Problem statement.
After finding the line containing "the others | |" below, please output that line and each following one through the line containing "My terms for", exactly as written.

(Source data)
'''

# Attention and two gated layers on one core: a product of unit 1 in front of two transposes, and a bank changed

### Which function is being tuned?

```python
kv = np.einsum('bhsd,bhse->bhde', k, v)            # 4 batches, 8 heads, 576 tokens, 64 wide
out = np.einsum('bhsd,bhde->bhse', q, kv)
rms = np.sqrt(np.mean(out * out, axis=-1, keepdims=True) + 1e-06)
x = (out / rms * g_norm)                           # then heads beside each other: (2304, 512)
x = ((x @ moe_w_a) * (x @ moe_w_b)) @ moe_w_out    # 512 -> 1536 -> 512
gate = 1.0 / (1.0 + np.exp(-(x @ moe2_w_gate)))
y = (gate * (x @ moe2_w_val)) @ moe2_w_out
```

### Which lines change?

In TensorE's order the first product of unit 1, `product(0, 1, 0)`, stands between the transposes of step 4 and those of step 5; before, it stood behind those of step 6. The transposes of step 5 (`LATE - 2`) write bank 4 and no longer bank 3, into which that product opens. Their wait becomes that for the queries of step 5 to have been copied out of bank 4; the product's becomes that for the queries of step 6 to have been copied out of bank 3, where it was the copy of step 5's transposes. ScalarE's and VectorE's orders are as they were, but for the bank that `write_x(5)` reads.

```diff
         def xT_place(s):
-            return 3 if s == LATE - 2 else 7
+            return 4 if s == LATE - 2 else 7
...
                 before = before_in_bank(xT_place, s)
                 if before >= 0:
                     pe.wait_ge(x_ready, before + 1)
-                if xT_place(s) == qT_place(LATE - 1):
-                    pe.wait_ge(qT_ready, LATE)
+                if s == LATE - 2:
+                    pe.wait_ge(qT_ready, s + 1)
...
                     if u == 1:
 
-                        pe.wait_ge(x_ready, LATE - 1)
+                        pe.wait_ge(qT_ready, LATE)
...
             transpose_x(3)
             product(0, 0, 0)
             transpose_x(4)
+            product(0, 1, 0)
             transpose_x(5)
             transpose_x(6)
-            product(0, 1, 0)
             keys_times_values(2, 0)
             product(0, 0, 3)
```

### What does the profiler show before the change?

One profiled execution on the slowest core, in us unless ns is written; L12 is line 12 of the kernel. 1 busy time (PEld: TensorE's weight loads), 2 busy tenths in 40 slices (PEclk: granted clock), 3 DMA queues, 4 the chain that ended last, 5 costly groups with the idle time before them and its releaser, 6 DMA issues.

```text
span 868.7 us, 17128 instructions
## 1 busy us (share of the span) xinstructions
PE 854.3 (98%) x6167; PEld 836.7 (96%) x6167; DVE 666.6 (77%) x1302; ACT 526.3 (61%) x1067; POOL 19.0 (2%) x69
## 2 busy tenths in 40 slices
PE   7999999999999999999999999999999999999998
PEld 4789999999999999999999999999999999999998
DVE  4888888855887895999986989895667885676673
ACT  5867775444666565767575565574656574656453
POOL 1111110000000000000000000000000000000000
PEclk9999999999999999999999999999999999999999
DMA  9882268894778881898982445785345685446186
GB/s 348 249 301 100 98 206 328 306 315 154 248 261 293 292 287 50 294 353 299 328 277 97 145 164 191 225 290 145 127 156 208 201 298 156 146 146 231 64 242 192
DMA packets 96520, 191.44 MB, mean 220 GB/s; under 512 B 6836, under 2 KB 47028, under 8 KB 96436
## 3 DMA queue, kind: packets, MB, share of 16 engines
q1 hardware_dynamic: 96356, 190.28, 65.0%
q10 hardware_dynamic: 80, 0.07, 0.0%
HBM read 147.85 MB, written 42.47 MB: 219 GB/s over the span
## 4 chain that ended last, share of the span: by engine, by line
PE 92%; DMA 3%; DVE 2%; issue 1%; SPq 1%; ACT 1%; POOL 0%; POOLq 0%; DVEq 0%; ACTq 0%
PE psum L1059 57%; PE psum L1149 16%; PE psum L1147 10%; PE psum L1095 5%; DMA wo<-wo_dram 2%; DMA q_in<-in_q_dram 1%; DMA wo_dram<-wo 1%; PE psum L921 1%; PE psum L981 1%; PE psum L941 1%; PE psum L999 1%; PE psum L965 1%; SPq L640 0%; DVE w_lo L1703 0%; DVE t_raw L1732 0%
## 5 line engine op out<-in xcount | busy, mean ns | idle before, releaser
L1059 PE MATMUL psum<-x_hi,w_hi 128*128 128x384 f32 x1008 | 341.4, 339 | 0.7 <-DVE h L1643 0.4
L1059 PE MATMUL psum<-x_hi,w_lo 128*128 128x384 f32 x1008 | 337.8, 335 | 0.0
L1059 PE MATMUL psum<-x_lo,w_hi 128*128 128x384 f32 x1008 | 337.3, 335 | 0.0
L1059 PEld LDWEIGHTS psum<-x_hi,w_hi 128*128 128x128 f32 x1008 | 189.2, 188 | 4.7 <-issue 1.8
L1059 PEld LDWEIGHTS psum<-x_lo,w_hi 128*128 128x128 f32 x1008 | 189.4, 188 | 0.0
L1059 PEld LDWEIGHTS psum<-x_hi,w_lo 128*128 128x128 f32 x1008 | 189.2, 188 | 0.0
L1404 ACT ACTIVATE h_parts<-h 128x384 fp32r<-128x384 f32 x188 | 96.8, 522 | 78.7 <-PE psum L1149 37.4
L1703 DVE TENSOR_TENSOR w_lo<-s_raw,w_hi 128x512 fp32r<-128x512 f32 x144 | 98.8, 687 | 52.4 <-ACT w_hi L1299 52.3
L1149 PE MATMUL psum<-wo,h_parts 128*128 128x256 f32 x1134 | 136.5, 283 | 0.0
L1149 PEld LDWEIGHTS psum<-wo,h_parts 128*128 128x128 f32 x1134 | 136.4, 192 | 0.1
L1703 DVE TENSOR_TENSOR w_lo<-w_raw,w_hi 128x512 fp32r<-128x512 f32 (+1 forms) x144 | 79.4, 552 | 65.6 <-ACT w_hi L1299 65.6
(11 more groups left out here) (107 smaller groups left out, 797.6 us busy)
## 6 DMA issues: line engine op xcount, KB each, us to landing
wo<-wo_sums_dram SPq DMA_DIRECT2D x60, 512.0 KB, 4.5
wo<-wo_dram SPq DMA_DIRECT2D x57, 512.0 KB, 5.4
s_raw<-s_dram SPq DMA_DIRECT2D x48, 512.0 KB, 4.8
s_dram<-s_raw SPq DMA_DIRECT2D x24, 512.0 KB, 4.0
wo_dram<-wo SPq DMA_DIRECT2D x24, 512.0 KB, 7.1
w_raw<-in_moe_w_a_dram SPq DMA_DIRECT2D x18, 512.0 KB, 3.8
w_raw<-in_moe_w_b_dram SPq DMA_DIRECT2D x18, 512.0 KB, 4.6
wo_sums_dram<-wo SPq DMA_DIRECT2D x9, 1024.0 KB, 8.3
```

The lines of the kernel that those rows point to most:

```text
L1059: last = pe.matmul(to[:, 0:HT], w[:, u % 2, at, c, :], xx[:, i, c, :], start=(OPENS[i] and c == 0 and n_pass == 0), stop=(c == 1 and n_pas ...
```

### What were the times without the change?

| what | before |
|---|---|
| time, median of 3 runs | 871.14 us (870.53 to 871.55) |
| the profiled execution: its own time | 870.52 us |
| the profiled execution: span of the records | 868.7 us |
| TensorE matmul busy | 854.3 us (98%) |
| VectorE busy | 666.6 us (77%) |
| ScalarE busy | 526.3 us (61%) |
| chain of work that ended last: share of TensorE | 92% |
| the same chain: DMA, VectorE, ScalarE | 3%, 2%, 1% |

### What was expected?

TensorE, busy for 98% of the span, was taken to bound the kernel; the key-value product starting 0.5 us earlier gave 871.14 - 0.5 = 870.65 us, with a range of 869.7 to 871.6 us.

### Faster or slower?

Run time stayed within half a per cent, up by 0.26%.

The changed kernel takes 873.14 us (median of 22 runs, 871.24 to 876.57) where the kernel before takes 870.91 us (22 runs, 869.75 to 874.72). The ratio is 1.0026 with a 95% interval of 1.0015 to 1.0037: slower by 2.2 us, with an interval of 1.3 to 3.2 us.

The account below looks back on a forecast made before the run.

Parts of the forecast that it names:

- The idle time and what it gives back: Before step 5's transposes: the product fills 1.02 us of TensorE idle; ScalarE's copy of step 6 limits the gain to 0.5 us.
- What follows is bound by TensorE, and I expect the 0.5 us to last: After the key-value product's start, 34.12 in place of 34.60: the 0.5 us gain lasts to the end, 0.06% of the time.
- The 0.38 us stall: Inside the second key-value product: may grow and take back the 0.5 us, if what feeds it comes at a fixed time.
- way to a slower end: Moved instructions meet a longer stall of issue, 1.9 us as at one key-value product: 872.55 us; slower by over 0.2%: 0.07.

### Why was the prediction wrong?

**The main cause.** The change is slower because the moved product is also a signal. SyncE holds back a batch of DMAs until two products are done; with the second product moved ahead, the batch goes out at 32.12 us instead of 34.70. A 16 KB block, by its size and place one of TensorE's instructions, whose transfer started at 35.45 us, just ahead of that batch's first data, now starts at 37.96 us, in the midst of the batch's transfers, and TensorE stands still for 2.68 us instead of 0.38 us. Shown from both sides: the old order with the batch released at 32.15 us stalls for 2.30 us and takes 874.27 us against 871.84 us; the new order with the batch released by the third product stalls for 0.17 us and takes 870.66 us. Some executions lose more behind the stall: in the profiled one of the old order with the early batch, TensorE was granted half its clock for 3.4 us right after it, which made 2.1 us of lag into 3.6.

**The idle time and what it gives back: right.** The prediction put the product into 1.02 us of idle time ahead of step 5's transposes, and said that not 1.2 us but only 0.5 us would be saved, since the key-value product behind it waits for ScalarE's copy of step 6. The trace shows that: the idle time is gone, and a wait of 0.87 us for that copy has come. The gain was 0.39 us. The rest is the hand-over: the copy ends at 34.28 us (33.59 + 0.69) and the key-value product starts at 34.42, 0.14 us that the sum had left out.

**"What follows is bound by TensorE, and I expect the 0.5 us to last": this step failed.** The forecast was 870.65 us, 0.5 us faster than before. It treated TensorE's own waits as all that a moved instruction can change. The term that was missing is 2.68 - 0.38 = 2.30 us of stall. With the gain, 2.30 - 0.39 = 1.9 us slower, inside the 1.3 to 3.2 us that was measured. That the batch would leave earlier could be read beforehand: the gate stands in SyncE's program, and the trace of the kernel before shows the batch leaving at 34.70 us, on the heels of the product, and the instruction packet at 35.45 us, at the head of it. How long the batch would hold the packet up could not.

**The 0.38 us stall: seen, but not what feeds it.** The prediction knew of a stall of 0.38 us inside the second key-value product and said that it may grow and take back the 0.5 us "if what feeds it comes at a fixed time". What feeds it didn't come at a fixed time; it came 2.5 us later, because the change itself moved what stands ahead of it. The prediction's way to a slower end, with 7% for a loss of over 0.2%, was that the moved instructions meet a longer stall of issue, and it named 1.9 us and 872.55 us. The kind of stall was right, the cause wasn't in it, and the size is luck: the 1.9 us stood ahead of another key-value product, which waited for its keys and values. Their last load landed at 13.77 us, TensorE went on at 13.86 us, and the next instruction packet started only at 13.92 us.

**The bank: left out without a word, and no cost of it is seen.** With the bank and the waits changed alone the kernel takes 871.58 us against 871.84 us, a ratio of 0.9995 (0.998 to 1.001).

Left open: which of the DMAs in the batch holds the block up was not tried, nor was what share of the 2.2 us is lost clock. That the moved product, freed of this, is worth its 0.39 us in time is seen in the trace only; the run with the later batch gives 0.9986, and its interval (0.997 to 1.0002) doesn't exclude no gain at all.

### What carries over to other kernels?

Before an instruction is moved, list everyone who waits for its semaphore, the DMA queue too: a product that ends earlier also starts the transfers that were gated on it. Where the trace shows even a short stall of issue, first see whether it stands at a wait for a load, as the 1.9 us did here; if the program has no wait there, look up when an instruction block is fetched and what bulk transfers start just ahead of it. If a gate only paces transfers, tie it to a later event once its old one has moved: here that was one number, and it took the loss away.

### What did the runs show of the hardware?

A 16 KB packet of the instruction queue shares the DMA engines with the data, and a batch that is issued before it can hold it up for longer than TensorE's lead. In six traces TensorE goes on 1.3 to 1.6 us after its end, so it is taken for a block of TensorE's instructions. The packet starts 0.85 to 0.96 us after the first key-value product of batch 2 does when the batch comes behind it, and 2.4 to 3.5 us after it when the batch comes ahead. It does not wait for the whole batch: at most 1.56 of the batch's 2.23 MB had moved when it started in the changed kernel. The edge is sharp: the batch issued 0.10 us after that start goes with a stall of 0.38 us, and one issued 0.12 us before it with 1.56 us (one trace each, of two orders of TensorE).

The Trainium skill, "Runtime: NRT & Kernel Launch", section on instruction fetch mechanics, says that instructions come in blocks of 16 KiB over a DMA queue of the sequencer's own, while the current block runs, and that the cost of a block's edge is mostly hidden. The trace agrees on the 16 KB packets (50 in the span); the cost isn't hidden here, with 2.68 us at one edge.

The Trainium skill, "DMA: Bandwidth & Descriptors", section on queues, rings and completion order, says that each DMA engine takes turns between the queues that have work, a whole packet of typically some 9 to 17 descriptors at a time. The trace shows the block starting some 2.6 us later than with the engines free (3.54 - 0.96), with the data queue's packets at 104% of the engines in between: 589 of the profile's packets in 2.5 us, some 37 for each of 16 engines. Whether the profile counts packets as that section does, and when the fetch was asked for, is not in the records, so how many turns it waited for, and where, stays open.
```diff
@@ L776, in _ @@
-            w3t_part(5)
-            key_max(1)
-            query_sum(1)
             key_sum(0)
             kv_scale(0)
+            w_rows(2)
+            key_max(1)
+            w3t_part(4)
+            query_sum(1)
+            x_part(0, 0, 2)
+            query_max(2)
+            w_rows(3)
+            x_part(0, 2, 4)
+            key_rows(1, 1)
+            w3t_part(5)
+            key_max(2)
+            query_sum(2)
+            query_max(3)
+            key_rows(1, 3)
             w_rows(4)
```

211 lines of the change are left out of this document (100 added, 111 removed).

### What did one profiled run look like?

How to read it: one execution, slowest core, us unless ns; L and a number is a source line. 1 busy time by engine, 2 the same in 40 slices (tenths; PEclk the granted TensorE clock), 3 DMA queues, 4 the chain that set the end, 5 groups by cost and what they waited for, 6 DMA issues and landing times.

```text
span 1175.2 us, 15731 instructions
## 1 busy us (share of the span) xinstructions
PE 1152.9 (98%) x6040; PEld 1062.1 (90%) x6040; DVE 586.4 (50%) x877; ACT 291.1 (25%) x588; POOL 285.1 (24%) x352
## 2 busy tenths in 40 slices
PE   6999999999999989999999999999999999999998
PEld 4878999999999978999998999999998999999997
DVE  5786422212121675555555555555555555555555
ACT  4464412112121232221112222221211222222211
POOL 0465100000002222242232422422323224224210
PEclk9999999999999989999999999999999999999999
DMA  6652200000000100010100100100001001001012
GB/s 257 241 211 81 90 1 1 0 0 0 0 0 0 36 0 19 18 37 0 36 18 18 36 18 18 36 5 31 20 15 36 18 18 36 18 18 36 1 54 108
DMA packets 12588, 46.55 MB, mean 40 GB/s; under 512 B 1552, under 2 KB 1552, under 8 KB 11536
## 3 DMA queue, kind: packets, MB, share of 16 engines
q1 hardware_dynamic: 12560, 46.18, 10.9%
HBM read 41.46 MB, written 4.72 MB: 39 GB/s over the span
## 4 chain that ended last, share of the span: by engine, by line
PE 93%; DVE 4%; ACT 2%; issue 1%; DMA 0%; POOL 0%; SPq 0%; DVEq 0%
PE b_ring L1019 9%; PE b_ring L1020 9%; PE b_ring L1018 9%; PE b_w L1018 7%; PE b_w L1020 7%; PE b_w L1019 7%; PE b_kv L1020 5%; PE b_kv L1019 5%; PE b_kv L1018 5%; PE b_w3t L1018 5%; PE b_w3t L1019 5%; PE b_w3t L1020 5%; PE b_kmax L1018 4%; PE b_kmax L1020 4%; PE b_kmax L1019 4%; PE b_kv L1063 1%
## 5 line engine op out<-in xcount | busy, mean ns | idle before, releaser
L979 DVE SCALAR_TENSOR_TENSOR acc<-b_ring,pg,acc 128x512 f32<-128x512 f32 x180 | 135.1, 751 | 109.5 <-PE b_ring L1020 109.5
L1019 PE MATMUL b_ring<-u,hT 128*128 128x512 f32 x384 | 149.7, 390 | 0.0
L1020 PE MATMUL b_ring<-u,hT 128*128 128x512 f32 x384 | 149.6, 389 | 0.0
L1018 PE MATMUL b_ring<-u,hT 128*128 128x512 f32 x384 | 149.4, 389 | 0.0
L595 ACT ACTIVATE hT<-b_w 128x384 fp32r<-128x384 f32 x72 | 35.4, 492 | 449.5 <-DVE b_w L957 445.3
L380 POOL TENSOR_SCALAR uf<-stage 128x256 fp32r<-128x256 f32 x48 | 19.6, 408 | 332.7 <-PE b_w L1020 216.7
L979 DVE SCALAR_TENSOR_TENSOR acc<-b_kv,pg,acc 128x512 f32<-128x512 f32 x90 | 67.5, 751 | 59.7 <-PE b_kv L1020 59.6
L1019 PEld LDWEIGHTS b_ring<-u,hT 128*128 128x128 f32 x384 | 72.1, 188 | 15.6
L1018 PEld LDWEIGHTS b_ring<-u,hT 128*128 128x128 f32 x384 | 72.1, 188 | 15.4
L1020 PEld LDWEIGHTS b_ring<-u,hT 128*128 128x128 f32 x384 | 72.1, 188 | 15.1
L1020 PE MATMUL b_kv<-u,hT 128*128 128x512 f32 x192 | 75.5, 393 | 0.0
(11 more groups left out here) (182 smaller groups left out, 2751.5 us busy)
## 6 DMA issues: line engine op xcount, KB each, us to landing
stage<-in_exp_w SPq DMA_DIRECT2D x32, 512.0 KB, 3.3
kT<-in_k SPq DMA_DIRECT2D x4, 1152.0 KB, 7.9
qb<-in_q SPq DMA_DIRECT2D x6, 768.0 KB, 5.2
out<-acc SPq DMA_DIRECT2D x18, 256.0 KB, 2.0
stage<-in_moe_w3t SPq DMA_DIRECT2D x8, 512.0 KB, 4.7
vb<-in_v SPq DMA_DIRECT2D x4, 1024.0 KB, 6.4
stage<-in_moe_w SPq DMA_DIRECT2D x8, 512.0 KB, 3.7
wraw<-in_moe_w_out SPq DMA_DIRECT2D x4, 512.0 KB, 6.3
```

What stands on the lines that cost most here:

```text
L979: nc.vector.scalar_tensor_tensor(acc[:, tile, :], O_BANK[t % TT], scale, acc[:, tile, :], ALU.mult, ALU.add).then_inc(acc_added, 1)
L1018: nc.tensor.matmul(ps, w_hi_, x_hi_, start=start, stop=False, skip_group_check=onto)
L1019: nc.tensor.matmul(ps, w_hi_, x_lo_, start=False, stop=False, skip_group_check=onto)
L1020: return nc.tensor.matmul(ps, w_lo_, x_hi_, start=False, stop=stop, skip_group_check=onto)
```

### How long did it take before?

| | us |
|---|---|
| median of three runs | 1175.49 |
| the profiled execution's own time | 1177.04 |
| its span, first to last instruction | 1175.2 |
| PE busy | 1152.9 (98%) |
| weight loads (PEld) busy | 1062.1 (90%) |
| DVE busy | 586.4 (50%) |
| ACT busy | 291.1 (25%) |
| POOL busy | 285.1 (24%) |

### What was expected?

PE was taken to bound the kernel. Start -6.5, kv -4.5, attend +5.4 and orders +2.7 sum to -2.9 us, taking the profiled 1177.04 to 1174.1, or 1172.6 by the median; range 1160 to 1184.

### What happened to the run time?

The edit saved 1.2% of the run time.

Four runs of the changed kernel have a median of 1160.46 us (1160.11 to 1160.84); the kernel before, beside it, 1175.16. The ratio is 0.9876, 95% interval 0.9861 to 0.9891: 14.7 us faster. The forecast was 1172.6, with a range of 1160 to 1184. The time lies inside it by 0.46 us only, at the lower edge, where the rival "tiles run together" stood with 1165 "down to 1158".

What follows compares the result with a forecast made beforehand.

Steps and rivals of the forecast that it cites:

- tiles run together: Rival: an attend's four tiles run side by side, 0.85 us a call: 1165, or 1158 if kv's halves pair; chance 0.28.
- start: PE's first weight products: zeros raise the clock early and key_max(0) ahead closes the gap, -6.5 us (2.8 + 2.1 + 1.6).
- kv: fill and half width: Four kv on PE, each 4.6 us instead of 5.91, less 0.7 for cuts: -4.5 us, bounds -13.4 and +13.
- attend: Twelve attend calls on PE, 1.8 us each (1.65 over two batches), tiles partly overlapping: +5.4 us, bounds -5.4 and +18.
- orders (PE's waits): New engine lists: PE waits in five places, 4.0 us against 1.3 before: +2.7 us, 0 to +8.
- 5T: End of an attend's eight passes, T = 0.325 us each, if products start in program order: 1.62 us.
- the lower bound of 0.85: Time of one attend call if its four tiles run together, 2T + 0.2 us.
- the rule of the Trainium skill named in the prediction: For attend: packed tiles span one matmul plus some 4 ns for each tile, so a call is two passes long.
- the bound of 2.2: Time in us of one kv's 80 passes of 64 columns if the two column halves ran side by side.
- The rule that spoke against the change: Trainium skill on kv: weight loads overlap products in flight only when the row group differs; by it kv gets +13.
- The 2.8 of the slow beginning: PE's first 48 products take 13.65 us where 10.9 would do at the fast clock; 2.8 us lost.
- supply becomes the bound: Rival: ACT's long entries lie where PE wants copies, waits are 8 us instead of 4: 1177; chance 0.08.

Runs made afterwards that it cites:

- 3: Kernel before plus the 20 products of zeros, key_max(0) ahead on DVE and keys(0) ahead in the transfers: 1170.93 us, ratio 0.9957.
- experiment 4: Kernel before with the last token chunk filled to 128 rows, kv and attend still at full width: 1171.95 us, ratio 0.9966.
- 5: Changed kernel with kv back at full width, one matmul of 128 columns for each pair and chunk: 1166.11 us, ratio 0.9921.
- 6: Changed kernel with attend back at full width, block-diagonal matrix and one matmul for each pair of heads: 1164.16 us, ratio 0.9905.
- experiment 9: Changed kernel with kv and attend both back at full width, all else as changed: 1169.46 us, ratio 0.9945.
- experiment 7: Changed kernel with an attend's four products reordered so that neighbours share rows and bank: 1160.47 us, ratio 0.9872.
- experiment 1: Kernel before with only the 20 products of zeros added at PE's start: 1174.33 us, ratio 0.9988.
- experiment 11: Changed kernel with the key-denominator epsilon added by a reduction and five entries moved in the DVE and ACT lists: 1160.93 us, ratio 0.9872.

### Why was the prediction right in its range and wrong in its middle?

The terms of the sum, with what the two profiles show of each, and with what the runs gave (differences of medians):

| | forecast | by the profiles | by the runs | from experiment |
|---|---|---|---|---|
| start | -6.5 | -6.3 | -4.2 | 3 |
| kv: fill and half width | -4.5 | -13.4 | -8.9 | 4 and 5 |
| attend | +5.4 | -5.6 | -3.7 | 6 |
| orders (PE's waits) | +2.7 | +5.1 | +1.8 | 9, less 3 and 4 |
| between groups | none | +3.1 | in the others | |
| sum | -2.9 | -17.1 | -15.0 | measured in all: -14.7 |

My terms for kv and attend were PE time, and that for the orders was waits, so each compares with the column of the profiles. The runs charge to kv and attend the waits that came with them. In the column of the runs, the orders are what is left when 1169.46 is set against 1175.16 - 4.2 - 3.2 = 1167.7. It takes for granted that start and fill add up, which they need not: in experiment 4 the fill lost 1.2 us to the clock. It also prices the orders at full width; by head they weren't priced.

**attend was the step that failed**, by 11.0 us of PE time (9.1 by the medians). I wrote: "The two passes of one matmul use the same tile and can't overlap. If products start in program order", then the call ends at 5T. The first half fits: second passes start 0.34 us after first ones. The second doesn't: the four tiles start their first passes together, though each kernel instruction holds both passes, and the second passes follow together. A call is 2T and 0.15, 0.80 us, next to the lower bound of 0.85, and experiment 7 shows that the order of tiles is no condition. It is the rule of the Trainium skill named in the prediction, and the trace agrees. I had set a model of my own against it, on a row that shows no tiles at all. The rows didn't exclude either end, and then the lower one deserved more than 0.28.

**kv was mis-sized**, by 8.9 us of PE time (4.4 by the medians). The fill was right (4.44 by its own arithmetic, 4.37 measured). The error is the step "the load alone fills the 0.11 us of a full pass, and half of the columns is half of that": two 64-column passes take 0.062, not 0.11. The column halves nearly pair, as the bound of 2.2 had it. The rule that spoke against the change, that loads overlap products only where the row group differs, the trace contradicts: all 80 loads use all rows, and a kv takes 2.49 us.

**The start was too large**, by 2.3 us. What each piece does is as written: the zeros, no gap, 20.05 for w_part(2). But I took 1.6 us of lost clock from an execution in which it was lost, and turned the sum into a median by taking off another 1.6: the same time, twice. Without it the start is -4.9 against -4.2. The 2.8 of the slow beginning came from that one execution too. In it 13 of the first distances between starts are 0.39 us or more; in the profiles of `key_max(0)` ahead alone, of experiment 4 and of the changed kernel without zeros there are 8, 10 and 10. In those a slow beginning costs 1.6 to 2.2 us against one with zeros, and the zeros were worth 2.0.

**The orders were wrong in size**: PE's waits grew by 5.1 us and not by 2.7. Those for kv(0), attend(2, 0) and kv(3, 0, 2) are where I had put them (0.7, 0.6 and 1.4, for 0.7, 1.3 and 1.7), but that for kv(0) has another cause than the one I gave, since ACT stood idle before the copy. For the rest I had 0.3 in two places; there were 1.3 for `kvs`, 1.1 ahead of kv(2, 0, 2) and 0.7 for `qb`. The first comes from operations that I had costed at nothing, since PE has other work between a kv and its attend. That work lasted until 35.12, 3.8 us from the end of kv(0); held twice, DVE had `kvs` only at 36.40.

'''

Task output.
| between groups | none | +3.1 | in the others | |
| sum | -2.9 | -17.1 | -15.0 | measured in all: -14.7 |

My terms for kv and attend were PE time, and that for the orders was waits, so each compares with the column of the profiles. The runs charge to kv and attend the waits that came with them. In the column of the runs, the orders are what is left when 1169.46 is set against 1175.16 - 4.2 - 3.2 = 1167.7. It takes for granted that start and fill add up, which they need not: in experiment 4 the fill lost 1.2 us to the clock. It also prices the orders at full width; by head they weren't priced.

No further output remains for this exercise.